NEW EPISODE: Prime Minister Mark Carney declared a new world order at Davos this week, what does that mean for your money? In this episode of In the Money with Amber Kanwar, Amber sits down with David Picton, CEO of PICTON Investments, Canada’s largest hedge fund, to unpack what a shifting global order means for investors. Tune in now!
Something new is happening in our house. The eldest woke up before the whole house (sadly, that is not new) but instead of coming to our room to act as our pre-dawn alarm she went straight to the kitchen. For several minutes I heard banging around in the kitchen and thought about the trade off between staying cozy in bed and the house potentially going up in flames. To my surprise not only was the house not in flames, but she made her own breakfast. Scrambled eggs and French toast! After sitting down to enjoy the fruits of her labour she declared after one bite, “Yuck, this tastes disgusting!” I guess she inherited her mother’s cooking skills.
Here are five things to know:
TACO: US futures are rallying building on yesterday’s gains after US President Donald Trump backed off from the worst of his Greenland threats. Trump said in his speech at Davos he wouldn’t use violence and later at a meeting with the General Secretary of NATO said that a framework was in place that was acceptable to him. Reports suggest this includes US military zones and access to critical minerals. And thus ends Greenland’s 15-minutes. Gold didn’t move on as easily with prices hitting a new record. This morning Goldman Sachs increased their target for bullion to $5,400/oz implying 10% upside from here. We talked gold with Picton on the podcast who said fund managers all say gold has overshot all their models. Picton argues that owning gold is really just about answering one question: “Do I feel better about the prospects for my currency and the leadership that’s in charge of it, or do I feel worse?” His bet is that in this environment, most feel worse. Having said that, gold is slightly lower and tech is back in rally mode. Intel reports today after the bell.
High bar: GE failed to clear a high bar in its earnings and the stock is trading down in the pre-market. The actual results were solid for the aircraft engine supplier: profit, sales and free cash all handily beat expectations. However, the outlook for 2026 suggests sales growth will slow from 2025. Call this nitpicking, because the outlook was higher than consensus estimates. Keep in mind the stock is up 70% over the past year so this could just be an excuse to sell. TD’s Gautam Khanna says the results “should be good enough” and is “likely conservative.” Commentary from GE is also pretty upbeat with the CEO saying they’re not concerned about the demand environment insisting there is “no talk of a slowdown” in airline or defense demand.

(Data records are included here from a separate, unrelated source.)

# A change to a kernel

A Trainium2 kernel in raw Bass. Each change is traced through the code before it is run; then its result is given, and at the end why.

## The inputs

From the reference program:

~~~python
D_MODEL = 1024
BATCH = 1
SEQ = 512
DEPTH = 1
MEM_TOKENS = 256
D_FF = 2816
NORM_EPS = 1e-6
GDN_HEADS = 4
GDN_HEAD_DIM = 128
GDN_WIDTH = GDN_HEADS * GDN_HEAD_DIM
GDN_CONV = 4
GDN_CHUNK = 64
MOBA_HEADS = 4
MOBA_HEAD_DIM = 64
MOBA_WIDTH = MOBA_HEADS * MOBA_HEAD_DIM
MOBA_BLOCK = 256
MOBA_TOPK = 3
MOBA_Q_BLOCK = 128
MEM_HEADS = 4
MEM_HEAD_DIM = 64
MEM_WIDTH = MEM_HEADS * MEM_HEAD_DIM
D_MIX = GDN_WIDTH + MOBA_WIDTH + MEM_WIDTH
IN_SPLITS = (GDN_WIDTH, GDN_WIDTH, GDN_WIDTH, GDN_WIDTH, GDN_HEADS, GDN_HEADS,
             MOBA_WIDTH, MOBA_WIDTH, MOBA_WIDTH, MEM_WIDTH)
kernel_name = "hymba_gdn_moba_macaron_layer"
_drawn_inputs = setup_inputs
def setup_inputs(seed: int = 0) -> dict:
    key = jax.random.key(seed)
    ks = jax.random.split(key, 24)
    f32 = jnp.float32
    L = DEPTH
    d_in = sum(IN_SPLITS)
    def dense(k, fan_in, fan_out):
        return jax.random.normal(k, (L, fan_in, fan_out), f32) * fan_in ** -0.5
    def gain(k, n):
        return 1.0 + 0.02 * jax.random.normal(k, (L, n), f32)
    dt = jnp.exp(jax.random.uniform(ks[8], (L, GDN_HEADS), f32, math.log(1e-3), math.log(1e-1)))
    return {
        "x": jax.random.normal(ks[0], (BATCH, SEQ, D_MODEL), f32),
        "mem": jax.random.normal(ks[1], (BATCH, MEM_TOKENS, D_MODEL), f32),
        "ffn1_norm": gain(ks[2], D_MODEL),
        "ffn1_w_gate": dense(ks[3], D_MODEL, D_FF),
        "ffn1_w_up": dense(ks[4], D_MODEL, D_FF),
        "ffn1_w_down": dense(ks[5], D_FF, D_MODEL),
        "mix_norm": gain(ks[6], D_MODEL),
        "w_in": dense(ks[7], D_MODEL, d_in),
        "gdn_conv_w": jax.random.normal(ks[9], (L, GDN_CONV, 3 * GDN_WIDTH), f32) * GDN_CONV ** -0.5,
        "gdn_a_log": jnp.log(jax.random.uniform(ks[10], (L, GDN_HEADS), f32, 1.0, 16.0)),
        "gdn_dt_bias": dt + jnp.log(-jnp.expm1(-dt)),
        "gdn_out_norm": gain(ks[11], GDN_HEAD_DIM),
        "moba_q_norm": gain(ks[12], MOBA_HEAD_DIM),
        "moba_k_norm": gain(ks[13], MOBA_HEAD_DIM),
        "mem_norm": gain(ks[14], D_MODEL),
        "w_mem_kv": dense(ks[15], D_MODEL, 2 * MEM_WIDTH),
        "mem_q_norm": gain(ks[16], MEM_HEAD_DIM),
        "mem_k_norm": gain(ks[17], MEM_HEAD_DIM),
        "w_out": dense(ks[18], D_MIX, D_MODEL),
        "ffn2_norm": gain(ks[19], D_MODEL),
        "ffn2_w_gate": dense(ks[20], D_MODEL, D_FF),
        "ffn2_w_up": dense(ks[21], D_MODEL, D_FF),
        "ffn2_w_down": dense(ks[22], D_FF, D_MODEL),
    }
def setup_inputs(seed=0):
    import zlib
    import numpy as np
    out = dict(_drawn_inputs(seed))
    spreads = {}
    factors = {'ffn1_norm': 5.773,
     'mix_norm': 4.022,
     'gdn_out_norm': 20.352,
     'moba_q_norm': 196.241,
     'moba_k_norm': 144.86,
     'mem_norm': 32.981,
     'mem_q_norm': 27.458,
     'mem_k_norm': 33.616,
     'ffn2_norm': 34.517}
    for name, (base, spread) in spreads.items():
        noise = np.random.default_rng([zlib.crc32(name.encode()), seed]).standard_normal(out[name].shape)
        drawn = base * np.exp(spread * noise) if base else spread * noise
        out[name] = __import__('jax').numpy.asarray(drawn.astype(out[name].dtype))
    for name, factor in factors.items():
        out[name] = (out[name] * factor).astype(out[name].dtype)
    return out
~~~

Malnourished: Shares of Abbott Labs are plunging 6% after fourth quarter sales missed expectations and its outlook was weaker than expected due to softness in its nutrition segment. Abbott’s device business continues to wear the decline of Covid testing kits, but its diabetes monitoring tools have become a growth engine. However, Abbott also makes baby formula which has come under pressure following lawsuits alleging it makes premature babies sick. The biggest shortfall this quarter was in that unit with sales coming in half of what was expected. The stock is poised to open at a one-year low.

Comeback kid: On the other hand, pandemic trainwreck Moderna is showing signs of new life popping 3.5% in the pre-market following a 15% rally yesterday. Moderna has been in rally mode thanks to positive long-term results from its cancer study. The stock has actually hit a 52-week high but if you zoom out the Covid vaccine maker is still down nearly 90% from its pandemic high. In addition to struggling Covid sales, vaccine’s have become a four letter word in the US and that has also weighed on the stock. “We believe the recent stock move (+41% YTD) is partially driven by investor positioning ahead of multiple oncology readouts expected this year,” wrote Evercore’s Cory Kasimov who isn’t willing to rate it a buy just yet. Kasimov needs to see a better outlook for its personalized mRNA cancer vaccine and its ability to offset its struggling vaccine business before getting constructive.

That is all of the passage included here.